Juvenile Development Center

On any given day over 50 parentless youths are living ‘out-of-doors’ in Gainesville, sleeping in cars, bushes or in tent cities. Many more are in abusive and fearful environments. Juvenile Development engages the Reichert House project, an intervention agency dedicated to providing a path to productive citizenship. The design team developed a neighborhood housing strategy to provide at risk juveniles family oriented living, nurturing, amenity and the civic connectivity required to succeed in life.

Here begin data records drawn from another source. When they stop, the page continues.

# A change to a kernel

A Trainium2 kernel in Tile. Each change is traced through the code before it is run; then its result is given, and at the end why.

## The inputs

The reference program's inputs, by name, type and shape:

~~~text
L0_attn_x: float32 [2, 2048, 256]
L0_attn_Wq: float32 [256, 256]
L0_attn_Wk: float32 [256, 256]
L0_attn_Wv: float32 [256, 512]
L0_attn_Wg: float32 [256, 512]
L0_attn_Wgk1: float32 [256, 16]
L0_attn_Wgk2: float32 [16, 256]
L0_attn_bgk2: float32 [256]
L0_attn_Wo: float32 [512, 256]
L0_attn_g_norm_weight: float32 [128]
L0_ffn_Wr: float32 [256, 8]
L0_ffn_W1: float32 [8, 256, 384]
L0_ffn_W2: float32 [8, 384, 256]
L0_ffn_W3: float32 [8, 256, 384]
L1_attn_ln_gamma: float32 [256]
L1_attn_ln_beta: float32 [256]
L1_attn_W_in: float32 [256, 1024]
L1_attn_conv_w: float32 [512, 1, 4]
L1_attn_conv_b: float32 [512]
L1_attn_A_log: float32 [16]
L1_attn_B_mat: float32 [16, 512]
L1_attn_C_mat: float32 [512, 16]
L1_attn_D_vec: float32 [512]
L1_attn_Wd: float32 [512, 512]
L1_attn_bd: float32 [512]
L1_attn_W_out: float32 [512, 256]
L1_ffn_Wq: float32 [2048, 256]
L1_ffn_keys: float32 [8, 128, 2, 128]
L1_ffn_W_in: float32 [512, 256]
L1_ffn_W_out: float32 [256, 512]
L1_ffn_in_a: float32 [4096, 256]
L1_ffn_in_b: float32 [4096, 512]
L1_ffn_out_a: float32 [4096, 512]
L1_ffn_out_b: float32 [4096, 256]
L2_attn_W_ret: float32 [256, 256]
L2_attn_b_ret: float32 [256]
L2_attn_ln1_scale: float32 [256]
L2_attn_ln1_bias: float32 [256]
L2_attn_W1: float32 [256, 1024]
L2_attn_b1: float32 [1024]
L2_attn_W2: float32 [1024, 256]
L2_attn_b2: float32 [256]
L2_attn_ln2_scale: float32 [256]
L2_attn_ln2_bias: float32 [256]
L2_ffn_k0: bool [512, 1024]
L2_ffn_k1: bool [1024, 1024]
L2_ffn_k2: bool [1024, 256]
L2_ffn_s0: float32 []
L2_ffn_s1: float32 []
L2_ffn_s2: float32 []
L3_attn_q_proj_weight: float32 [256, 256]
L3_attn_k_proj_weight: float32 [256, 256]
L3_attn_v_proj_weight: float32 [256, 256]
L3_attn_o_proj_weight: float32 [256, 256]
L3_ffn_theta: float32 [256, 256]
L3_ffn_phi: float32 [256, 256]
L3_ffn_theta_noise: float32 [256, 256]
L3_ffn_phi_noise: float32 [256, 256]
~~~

Civic culture germinates in the family, suggesting Family Units rather than institutional living. Ten youths and two ‘parents’ will be provided with a residential scaled home with semi-private exterior courts, family living, dining and social areas on the ground level. The second level organizes ‘bedroom suites’ each with a full bath, storage, study desk and balcony and a group study loft. Family Units are strategically organized on the site to optimize both semi-public program requirements and community shared spaces. Daylight, view and natural air-flow considerations suggested passive environmental control elements such as high insulation semi-transparent polycarbonate panel clerestory windows, balcony doors as operable ventilation elements, ventilation transoms in the core, two-story spatial connectivity for stack and venturi effects, and strategically located fixed glazing and single light doors. Semi-private lawns, gardens and gathering spaces are linked closely with residential buildings folding up into green walls and penetrating the spaces exploiting Alvar Aalto’s humanist architectural strategies.